- Available data -
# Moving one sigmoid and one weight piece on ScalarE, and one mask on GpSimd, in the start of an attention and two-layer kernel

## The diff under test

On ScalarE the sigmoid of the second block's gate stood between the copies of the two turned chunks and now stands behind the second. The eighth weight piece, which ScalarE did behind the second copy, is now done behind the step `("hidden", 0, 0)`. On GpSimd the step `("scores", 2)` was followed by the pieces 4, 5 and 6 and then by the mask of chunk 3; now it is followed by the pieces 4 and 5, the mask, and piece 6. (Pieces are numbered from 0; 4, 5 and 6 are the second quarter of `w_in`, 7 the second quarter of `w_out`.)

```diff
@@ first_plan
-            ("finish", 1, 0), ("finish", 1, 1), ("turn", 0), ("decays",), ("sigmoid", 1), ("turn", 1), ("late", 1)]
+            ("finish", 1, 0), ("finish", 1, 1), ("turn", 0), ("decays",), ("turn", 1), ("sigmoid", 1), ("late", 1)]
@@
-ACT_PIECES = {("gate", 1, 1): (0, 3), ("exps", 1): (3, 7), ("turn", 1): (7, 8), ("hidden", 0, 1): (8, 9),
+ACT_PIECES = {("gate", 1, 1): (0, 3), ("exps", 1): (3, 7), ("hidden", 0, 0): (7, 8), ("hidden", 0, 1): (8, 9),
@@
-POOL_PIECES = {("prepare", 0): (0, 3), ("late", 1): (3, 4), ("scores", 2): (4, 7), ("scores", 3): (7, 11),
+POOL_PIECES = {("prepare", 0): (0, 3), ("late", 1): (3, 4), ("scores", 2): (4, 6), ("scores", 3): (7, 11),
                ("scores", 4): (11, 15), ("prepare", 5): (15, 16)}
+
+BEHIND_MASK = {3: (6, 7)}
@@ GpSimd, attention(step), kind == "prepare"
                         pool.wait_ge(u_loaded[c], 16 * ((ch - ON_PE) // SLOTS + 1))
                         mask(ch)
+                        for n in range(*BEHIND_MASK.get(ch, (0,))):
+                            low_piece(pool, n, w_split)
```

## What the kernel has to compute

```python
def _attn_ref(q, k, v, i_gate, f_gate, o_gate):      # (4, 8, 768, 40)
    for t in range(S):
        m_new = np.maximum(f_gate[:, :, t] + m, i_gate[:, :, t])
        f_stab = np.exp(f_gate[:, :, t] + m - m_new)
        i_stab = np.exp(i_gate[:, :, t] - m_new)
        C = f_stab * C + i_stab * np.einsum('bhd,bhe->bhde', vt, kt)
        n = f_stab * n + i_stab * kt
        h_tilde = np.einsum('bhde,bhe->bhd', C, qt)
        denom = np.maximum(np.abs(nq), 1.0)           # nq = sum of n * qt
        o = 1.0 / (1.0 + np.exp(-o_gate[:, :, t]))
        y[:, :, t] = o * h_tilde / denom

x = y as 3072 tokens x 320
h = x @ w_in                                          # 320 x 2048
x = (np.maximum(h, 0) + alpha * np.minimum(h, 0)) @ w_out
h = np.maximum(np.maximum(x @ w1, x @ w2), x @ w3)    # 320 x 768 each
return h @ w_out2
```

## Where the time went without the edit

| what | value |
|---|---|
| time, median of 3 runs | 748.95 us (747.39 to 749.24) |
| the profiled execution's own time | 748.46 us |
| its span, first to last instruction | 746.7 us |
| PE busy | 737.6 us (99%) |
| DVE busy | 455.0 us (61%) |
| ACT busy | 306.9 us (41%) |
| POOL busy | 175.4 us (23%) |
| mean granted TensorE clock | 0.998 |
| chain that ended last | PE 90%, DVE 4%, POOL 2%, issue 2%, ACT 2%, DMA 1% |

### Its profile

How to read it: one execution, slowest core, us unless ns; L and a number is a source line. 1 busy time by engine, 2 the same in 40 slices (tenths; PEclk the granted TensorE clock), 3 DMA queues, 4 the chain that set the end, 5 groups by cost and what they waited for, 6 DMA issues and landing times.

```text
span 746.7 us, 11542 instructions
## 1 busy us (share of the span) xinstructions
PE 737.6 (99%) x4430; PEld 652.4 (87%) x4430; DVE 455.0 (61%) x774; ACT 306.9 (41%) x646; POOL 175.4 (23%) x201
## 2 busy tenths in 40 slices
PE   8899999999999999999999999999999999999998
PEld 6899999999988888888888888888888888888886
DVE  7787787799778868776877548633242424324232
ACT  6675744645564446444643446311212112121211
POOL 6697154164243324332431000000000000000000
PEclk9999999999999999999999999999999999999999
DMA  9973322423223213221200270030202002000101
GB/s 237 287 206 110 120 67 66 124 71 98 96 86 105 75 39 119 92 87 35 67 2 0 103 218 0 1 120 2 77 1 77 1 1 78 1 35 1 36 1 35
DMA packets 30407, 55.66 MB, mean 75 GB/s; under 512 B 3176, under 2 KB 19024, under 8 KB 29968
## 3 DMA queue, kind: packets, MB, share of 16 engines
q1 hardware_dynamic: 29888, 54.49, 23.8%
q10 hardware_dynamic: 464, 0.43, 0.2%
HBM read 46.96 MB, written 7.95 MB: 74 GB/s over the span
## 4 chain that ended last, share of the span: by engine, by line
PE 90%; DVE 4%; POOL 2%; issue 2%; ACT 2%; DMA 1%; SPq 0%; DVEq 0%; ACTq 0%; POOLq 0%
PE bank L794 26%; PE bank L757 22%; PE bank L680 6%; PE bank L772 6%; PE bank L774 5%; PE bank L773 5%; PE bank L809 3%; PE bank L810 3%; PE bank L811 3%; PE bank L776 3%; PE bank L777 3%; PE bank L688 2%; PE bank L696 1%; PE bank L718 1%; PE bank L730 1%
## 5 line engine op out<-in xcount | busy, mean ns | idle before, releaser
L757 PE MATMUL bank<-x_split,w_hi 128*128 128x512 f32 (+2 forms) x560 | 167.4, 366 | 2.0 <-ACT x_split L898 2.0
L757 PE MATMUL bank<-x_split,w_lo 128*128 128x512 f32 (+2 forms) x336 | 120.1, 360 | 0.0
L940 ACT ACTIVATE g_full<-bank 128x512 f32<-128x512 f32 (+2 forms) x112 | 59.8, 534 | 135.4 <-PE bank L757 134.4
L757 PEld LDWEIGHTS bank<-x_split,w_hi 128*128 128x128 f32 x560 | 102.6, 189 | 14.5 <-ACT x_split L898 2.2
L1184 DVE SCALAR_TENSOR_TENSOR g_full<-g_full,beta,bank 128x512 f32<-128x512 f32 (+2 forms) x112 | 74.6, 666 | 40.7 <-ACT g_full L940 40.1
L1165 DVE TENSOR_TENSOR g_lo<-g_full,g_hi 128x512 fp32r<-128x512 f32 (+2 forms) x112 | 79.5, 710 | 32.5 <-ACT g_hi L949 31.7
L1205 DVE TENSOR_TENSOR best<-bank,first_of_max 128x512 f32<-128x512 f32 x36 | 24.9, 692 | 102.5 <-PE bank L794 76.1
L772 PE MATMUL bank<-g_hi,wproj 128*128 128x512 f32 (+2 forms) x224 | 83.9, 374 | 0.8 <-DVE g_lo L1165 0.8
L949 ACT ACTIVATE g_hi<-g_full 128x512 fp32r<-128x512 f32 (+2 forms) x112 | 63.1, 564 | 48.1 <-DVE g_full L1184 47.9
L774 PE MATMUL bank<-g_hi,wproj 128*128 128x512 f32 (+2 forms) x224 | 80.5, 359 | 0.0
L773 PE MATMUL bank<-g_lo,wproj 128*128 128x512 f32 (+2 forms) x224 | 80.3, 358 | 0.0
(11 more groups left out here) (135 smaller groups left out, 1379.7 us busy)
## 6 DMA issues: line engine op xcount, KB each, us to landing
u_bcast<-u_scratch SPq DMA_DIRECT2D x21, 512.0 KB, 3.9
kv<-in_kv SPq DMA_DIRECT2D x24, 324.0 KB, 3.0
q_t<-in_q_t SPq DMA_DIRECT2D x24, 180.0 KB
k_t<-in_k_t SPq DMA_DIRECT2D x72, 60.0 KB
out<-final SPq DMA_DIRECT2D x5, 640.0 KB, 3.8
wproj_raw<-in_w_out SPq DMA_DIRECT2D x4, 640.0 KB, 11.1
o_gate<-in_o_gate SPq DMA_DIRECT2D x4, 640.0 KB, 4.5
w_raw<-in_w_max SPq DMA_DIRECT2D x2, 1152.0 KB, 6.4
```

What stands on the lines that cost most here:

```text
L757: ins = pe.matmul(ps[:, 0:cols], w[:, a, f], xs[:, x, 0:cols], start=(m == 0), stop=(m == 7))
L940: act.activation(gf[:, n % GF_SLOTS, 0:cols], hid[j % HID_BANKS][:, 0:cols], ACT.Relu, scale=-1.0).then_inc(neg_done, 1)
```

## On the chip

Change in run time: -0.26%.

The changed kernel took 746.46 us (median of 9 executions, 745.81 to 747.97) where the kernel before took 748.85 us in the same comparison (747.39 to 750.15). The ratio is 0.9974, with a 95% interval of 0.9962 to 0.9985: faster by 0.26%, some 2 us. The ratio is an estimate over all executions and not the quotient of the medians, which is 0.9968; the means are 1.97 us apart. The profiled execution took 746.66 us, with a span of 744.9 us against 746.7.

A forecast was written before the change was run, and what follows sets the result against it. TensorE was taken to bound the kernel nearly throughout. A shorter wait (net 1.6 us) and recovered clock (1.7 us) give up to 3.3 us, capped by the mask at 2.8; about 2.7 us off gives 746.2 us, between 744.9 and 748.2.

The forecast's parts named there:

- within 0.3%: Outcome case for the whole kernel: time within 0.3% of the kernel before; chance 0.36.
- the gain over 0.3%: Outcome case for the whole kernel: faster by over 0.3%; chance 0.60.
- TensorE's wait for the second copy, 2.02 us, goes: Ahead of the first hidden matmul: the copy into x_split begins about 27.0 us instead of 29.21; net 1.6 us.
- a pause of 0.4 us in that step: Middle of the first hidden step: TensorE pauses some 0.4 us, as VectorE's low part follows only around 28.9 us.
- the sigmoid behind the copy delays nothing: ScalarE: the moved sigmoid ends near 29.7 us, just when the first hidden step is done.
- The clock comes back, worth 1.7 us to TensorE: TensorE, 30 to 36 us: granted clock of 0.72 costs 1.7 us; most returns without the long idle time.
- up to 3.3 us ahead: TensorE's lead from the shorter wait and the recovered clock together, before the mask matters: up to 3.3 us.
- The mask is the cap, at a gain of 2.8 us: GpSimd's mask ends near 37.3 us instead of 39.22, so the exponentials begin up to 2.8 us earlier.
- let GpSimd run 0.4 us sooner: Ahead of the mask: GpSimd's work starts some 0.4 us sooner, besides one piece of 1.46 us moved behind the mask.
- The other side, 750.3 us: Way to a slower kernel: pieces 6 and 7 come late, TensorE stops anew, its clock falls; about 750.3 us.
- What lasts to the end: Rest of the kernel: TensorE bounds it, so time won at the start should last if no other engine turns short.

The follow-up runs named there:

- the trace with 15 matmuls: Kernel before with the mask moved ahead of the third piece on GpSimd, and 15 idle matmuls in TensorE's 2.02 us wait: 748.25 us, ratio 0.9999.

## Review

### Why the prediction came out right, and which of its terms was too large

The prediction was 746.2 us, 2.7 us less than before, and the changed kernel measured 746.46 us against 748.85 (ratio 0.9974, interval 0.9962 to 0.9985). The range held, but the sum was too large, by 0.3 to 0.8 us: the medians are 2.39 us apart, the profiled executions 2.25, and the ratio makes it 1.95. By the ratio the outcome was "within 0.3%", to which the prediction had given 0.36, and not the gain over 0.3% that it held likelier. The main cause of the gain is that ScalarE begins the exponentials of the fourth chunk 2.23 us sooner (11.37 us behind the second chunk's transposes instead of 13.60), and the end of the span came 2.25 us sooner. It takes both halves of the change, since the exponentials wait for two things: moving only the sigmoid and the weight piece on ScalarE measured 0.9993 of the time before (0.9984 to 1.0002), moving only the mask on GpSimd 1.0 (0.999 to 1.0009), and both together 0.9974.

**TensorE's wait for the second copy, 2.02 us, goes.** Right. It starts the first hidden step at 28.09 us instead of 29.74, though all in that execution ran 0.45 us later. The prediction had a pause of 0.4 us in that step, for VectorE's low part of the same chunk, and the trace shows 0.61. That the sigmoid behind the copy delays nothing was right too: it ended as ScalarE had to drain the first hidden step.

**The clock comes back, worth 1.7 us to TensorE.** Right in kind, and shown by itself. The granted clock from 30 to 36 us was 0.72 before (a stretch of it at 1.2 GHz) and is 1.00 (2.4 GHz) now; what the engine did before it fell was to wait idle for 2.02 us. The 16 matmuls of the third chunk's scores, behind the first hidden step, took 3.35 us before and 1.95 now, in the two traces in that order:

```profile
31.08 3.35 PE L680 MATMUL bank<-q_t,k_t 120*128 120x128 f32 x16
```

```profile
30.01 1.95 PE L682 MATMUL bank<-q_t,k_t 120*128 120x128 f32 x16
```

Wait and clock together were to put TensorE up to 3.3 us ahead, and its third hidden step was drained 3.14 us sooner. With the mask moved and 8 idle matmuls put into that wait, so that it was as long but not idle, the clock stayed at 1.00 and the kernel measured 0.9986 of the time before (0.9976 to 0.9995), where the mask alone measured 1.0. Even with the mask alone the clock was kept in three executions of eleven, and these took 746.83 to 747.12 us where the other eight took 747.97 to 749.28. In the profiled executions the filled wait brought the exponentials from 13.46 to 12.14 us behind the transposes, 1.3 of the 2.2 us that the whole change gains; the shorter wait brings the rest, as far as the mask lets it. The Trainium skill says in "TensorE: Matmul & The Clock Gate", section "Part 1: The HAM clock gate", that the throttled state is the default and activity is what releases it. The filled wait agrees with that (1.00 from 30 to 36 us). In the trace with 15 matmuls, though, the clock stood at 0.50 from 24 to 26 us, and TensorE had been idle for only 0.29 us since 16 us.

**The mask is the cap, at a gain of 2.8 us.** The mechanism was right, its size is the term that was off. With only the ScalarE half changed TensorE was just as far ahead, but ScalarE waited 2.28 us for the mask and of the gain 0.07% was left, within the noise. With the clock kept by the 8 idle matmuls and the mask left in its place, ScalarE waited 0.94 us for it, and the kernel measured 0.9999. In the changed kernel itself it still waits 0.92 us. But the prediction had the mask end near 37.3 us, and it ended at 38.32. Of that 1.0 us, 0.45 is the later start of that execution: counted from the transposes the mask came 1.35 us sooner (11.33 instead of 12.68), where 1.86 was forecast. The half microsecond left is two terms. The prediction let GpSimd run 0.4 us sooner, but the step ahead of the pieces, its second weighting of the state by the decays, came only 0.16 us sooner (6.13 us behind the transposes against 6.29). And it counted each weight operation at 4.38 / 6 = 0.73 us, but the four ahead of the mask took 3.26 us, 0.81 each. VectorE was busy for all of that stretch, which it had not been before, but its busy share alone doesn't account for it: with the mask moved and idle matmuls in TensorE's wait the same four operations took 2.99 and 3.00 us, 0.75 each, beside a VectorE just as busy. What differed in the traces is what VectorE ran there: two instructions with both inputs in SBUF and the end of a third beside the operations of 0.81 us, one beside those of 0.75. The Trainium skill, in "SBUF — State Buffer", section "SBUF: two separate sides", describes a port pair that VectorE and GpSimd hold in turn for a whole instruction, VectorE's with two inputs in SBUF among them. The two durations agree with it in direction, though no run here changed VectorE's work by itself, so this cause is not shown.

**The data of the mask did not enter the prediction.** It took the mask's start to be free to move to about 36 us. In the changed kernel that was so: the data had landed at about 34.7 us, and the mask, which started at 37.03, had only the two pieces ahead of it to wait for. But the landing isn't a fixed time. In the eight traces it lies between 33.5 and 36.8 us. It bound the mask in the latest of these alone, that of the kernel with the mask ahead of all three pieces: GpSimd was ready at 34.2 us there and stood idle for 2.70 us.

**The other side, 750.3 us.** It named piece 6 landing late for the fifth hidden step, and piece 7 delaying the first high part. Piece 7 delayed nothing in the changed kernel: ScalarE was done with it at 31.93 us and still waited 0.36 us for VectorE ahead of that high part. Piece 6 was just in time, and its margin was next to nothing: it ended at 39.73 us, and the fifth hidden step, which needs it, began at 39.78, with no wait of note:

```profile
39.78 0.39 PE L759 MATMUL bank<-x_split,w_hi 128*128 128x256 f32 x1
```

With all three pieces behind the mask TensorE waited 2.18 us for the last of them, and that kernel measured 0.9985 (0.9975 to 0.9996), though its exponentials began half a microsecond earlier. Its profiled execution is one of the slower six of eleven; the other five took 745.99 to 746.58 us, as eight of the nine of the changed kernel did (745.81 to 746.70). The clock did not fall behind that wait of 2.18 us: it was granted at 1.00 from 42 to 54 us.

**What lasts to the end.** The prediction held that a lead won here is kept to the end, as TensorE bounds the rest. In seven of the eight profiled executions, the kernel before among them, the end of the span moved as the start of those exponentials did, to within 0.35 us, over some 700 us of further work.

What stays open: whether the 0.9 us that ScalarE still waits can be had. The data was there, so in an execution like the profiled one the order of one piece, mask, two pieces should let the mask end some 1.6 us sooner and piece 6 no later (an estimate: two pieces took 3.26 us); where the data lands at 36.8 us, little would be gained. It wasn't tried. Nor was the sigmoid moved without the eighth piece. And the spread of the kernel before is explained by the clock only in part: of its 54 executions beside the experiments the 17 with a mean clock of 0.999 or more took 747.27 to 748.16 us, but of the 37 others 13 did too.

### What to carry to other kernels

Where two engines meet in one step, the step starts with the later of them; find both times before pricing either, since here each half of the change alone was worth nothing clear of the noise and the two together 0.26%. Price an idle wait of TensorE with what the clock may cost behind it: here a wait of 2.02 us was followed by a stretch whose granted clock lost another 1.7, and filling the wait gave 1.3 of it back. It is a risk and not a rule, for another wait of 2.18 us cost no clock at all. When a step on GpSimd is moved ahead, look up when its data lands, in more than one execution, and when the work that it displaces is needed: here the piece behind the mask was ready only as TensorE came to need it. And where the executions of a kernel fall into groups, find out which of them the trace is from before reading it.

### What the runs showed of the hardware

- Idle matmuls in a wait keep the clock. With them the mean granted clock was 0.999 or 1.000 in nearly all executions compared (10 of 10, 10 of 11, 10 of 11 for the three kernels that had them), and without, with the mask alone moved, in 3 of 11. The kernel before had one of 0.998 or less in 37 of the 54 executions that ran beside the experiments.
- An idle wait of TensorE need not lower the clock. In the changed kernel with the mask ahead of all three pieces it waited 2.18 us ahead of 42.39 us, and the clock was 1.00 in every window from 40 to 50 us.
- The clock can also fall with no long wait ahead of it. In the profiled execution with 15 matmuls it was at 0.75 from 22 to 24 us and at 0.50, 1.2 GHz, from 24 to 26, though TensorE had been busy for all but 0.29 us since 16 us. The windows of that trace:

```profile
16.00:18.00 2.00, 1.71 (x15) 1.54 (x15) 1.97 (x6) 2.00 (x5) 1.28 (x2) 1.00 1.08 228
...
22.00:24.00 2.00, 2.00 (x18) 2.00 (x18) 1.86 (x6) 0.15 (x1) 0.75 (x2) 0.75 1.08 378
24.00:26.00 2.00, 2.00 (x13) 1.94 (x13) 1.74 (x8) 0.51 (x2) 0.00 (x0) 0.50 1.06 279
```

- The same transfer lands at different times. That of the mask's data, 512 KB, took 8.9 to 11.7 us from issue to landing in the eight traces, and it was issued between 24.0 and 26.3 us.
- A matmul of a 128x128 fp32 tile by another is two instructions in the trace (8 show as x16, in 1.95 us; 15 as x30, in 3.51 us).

- Your goal -
Scan the listing and report each line where the word "kind" shows up.

- Written answer -
@@ GpSimd, attention(step), kind == "prepare"
## 3 DMA queue, kind: packets, MB, share of 16 engines
**The clock comes back, worth 1.7 us to TensorE.** Right in kind, and shown by itself. The granted clock from 30 to 36 us was 0.72 before (a stretch of it at 1.2 GHz) and is 1.00 (2.4 GHz) now; what the engine did before it fell was to wait idle for 2.02 us. The 16 matmuls of the third chunk's scores, behind the first hidden step, took 3.35 us before and 1.95 now, in the two traces in that order:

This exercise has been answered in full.